The Lachno3 and Lachno12 genetic markers were mapped into longer sequence reads that included the V4V5 region to evaluate whether the related V4V5 sequences had the same specificities. We examined the V4V5 sequence types associated with each V6 marker in sewage clone library sequences since both regions spanned the clone sequences. These V4V5 sequence types were then compared to the larger V4V5 region sequence NGS data set for multiple animals and sewage samples by using the BLAST program. The NGS data sets for the V4V5 region were named numerically according to the rank abundance of the sequences in sewage.
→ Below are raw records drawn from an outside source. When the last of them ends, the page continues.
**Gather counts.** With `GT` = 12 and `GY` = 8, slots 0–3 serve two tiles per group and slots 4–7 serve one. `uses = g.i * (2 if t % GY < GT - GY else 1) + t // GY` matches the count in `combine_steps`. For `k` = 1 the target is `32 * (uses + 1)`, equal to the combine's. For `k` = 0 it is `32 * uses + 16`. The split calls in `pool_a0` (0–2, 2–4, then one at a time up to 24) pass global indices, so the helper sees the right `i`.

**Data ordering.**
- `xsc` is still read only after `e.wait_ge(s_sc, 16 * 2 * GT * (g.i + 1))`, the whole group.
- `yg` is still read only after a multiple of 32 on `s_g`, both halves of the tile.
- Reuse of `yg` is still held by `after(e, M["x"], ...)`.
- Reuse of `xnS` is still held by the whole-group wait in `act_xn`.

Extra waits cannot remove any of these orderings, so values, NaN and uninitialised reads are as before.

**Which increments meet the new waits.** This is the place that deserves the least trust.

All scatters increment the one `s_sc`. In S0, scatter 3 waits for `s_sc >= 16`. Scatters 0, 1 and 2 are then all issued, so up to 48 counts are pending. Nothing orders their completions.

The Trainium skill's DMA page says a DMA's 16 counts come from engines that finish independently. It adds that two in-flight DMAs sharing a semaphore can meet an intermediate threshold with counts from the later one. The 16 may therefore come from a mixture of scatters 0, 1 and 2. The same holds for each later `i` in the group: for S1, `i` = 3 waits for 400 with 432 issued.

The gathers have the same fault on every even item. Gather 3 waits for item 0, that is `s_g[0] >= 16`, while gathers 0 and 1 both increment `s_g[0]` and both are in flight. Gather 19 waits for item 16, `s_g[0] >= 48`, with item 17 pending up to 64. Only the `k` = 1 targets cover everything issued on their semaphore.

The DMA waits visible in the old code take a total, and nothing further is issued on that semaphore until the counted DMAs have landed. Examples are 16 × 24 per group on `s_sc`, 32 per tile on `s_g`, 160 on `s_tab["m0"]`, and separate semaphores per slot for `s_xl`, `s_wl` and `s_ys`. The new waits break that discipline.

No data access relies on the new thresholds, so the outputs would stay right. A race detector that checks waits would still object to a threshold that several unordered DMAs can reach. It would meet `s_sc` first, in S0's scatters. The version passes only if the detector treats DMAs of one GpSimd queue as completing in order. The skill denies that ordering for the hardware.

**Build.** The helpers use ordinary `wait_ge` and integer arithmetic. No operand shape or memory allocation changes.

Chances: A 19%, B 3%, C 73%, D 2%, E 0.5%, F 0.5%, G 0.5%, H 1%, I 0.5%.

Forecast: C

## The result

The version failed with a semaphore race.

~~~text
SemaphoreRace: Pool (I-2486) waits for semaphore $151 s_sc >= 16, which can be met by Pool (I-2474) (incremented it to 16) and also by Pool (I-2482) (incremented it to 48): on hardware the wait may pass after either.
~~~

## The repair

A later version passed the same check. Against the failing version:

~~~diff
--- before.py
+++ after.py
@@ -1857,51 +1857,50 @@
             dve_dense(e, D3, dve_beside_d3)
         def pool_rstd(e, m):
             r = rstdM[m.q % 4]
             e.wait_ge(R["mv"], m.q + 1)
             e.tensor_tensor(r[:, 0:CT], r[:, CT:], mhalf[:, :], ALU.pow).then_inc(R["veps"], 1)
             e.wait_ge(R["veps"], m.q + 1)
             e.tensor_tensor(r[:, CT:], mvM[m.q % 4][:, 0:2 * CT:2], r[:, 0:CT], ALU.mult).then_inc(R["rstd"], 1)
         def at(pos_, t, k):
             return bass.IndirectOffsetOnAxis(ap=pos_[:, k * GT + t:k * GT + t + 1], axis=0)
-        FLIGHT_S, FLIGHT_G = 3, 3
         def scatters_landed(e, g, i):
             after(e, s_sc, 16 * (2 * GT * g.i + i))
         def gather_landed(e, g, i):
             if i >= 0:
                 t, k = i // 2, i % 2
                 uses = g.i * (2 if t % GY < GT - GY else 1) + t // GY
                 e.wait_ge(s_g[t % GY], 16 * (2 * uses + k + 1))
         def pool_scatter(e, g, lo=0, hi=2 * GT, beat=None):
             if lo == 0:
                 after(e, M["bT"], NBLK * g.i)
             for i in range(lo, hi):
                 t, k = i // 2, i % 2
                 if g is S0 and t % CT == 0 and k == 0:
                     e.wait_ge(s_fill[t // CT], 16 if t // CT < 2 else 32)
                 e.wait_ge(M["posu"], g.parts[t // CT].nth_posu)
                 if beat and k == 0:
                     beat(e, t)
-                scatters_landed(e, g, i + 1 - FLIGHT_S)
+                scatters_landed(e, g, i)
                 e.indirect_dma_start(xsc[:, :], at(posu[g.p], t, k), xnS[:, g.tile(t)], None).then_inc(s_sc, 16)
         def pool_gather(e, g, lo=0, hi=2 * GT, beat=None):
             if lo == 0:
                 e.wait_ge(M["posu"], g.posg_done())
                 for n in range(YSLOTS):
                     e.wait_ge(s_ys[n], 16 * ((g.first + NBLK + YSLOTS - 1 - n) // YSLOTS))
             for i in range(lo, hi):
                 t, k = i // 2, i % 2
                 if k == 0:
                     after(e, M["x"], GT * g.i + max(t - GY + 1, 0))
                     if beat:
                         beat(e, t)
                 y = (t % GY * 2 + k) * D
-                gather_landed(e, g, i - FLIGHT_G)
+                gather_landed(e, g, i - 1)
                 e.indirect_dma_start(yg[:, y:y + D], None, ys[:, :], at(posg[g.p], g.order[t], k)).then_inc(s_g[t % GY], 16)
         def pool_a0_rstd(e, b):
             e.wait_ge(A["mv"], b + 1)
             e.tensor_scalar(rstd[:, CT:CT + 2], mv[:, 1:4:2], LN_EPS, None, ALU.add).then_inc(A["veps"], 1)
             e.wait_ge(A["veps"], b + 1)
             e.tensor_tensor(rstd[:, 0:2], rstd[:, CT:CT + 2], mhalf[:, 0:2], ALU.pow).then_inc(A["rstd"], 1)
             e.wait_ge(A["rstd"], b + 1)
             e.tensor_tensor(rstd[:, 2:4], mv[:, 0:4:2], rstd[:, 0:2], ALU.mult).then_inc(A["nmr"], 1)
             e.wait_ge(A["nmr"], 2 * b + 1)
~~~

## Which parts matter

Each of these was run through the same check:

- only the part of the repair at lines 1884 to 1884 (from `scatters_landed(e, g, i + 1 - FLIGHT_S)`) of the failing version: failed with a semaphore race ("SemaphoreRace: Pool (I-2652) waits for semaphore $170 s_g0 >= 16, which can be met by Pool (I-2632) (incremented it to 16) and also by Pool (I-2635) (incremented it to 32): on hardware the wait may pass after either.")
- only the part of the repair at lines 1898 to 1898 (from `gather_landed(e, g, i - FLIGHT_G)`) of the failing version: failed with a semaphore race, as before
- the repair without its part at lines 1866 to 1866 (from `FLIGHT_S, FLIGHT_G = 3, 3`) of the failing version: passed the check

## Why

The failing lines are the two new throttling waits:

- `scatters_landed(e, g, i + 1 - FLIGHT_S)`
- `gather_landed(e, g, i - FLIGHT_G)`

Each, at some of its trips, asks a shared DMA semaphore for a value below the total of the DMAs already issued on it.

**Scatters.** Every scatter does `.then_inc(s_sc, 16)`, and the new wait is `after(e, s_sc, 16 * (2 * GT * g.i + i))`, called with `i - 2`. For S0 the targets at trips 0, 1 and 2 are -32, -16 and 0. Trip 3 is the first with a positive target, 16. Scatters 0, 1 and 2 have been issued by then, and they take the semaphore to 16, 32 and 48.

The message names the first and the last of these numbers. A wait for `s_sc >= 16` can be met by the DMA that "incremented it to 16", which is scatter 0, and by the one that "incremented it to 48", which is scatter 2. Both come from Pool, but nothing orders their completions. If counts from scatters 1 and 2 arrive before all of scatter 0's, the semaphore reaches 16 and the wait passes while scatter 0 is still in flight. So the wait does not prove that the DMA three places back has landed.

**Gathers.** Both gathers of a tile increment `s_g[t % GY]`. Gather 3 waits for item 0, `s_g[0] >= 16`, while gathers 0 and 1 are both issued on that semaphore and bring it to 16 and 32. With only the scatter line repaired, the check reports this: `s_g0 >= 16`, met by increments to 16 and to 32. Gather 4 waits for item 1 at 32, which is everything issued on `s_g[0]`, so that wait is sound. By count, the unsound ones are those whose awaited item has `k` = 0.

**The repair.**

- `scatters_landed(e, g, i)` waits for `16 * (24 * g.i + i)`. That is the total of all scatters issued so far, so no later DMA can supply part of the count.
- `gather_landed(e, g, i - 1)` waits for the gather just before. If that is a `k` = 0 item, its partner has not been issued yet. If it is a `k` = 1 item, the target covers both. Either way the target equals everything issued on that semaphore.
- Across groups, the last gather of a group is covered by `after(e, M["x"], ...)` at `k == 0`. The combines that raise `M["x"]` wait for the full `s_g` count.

Quantitative PCR analyses.

All qPCR experiments were performed on an Applied Biosystems StepOne Plus real-time PCR system thermal cycling block (Applied Biosystems, Foster City, CA). To validate the Lachno3 and Lachno12 assays, animal stool DNA extracts (set 2) were tested in the formats of at least six individual samples and one pooled sample (made from samples from 2 individuals), except for gull stool samples, which were run only as single samples. Each animal stool DNA was diluted to 1 ng μl⁻¹, 0.1 ng μl⁻¹, and 0.01 ng μl⁻¹, with 5 μl being used in each qPCR mixture. Sewage samples were diluted 1:100, and environmental samples were run without dilution. All standard curves were run in triplicate with DNA from sewage clones whose sequences matched those of the Lachno3 and Lachno12 markers, and samples were serially diluted to contain from 1.5 × 10⁶ to 1.5 copies per reaction mixture. For each validation run, a sewage control and a blank control were used. The qPCR setting was as described by Templar et al. (33). To optimize the annealing temperature for these two assays, we tested diluted sewage DNA samples (diluted at ratios of 1:100, 1:500, 1:1,000, 1:2,000, 1:4,000, and 1:8,000) from 60°C to 64°C to determine if any amplification efficiency was lost. The amplification program included 1 cycle at 50°C for 2 min, followed by 1 cycle at 95°C for 10 min and then 40 cycles of 95°C for 15 s, followed by 1 min at 64°C for Lachno3 or 61°C for Lachno12; the Lachno2 assay was run at 61°C in this study. The qPCR assay slopes, y intercepts, and efficiencies are shown in Table S1. For validation result output, each animal's qPCR copy number (CN) was converted to the CN per nanogram of DNA, the CN per 0.1 ng of DNA, and the CN per 0.01 ng of DNA, and the result for each sewage sample was converted to the CN per nanogram of DNA.

Accession number(s).

The partial 16S rRNA gene clone library sequences were deposited in the GenBank database under accession numbers MG702648 to MG702965. A portion of the NGS data used in this study was from the National Center for Biotechnology Information (NCBI) Sequence Read Archive (SRA; SRA accession number SRP041262) (V6 sequences) and BioProject (BioProject accession number PRJNA261344) (V4V5 sequences). The NGS data generated for this study are stored in SRA under accession numbers SRP132402 (V6 region sequences) and SRP132403 (V4V5 region sequences).